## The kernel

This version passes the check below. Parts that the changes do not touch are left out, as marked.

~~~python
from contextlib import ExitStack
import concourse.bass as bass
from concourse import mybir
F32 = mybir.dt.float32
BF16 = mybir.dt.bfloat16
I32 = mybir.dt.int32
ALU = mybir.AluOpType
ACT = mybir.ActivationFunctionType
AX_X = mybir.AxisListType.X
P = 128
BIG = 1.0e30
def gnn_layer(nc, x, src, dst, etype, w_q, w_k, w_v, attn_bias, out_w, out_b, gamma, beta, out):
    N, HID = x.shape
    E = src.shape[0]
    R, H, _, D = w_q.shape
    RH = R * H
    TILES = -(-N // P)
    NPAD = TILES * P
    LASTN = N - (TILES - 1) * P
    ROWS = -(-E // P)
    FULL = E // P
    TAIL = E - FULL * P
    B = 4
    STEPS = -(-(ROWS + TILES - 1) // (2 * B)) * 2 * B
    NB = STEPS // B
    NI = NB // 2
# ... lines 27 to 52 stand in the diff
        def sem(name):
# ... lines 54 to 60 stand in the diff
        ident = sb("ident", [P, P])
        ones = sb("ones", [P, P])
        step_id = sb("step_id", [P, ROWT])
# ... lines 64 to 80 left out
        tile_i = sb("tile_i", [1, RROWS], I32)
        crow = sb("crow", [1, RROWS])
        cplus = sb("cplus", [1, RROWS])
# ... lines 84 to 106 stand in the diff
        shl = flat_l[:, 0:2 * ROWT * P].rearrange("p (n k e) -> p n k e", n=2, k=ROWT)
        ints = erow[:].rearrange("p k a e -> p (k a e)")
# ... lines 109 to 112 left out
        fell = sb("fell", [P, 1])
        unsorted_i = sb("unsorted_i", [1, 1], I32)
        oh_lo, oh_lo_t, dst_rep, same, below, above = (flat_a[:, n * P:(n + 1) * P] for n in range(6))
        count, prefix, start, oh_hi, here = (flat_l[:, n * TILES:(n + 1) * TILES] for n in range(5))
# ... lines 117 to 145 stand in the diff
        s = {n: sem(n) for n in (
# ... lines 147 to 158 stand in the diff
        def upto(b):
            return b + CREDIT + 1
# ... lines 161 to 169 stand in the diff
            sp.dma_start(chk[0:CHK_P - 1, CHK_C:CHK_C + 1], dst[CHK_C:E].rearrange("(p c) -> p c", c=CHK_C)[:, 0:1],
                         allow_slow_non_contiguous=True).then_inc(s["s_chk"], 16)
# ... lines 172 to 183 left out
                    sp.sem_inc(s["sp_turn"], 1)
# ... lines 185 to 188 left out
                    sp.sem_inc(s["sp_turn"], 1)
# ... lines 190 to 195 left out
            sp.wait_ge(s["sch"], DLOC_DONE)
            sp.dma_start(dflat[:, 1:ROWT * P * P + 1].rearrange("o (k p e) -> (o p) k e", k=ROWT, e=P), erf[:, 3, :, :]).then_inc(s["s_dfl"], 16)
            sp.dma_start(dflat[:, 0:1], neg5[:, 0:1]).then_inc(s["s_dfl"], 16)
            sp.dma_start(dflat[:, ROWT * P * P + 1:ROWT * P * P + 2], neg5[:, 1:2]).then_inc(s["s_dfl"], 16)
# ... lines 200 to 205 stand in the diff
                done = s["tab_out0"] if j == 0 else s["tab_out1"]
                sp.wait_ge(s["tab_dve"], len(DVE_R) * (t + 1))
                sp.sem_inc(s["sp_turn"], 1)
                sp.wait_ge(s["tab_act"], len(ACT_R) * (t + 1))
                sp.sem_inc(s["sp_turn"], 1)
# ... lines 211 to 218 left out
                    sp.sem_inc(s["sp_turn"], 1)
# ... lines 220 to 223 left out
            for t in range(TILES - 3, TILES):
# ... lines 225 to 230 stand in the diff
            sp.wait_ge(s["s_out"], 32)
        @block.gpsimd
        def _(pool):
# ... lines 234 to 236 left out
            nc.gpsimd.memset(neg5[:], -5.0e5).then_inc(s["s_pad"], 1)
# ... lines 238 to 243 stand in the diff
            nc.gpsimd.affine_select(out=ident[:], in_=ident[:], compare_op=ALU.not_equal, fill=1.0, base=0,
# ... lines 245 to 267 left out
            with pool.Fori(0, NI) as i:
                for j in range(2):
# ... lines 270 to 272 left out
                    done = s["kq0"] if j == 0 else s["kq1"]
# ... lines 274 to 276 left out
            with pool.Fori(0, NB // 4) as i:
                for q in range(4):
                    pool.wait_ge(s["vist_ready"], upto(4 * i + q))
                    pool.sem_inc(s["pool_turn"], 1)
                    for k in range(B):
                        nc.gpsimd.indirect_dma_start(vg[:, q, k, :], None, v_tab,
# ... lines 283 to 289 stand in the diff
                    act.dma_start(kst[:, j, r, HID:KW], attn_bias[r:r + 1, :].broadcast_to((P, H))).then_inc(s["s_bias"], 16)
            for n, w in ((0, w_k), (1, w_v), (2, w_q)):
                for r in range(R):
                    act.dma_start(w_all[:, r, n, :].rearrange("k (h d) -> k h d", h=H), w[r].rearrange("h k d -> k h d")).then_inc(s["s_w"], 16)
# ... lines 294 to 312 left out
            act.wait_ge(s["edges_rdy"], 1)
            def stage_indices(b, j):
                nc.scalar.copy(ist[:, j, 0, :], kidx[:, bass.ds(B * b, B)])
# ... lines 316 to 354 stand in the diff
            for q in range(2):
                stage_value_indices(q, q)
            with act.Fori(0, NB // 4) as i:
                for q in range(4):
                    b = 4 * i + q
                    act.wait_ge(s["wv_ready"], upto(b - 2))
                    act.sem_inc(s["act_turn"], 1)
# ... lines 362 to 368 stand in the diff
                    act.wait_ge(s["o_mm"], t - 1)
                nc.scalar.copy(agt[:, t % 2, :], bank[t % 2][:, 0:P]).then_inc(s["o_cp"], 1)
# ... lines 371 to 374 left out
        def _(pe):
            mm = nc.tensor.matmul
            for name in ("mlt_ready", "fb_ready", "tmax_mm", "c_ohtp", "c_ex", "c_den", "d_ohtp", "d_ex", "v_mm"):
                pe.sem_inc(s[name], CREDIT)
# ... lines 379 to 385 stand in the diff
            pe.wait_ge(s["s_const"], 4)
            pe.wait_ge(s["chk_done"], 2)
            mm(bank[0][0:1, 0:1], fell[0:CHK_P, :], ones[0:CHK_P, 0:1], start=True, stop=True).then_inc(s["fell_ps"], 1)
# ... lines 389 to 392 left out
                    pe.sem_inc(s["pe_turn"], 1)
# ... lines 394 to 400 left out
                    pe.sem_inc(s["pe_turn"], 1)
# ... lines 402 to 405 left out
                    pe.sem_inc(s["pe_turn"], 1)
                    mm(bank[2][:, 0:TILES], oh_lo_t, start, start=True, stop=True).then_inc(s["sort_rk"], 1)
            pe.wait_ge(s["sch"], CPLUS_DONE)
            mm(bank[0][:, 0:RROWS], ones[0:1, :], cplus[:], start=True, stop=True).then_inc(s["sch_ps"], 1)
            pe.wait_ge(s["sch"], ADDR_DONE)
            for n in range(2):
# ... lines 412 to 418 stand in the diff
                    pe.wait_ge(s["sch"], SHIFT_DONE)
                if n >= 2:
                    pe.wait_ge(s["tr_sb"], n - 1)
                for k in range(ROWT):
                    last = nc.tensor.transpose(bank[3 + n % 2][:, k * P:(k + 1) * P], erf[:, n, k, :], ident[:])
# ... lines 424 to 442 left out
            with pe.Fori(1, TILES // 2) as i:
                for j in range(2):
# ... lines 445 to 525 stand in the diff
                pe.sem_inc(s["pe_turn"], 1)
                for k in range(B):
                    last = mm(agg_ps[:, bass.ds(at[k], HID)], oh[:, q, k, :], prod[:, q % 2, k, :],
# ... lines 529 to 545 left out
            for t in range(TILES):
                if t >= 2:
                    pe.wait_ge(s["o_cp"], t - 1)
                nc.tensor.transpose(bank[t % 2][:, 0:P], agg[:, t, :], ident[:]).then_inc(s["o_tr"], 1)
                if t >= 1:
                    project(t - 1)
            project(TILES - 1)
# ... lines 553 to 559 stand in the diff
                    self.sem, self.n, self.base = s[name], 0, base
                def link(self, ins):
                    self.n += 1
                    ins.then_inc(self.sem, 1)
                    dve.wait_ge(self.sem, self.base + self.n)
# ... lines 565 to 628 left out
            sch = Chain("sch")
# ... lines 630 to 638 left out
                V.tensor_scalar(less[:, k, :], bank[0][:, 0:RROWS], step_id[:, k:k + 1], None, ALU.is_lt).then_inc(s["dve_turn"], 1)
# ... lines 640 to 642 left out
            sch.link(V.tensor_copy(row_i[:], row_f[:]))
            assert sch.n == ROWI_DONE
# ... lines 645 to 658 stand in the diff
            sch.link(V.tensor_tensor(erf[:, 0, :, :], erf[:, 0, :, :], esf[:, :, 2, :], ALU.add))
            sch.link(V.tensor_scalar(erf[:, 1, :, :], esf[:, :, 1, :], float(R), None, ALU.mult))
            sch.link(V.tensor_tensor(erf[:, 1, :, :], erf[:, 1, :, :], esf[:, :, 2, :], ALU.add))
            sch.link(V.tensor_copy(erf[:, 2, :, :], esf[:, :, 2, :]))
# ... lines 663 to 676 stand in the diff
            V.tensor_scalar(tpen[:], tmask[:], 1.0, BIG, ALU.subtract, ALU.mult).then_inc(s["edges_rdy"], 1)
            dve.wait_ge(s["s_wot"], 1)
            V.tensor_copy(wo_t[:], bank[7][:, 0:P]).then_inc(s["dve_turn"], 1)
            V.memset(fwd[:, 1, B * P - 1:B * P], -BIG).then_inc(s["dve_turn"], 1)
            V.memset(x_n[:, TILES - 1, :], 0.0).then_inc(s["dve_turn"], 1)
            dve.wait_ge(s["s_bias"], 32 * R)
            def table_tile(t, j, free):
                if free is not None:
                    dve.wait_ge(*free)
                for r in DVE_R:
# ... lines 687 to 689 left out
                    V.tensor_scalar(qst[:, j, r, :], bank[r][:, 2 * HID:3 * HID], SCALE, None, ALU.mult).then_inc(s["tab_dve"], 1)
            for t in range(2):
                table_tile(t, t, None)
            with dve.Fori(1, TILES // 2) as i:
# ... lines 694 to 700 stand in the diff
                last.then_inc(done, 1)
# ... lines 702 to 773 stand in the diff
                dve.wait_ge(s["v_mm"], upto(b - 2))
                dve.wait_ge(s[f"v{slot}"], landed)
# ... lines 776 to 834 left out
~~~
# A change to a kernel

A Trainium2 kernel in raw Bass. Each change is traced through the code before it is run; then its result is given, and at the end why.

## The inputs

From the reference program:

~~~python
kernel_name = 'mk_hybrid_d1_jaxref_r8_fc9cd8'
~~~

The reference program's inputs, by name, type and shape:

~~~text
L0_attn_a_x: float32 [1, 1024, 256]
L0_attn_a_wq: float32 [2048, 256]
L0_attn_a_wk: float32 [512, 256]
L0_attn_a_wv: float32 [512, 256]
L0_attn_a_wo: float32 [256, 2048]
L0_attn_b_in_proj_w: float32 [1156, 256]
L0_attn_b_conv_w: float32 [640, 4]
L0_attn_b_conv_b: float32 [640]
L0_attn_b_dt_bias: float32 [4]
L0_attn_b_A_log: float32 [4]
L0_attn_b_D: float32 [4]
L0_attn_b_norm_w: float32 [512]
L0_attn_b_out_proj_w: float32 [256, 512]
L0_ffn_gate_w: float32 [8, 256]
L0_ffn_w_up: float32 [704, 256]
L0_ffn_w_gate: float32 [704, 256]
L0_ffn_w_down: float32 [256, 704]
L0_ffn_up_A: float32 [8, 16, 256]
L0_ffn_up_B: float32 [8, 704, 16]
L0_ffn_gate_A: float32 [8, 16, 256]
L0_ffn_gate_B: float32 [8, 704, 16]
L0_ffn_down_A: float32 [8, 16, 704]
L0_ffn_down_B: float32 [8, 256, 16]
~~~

□ □ □

▶ [Required work]
In the material above, find each line containing the word "transpose" and copy it.

▶ [Task response]
                    last = nc.tensor.transpose(bank[3 + n % 2][:, k * P:(k + 1) * P], erf[:, n, k, :], ident[:])
                nc.tensor.transpose(bank[t % 2][:, 0:P], agg[:, t, :], ident[:]).then_inc(s["o_tr"], 1)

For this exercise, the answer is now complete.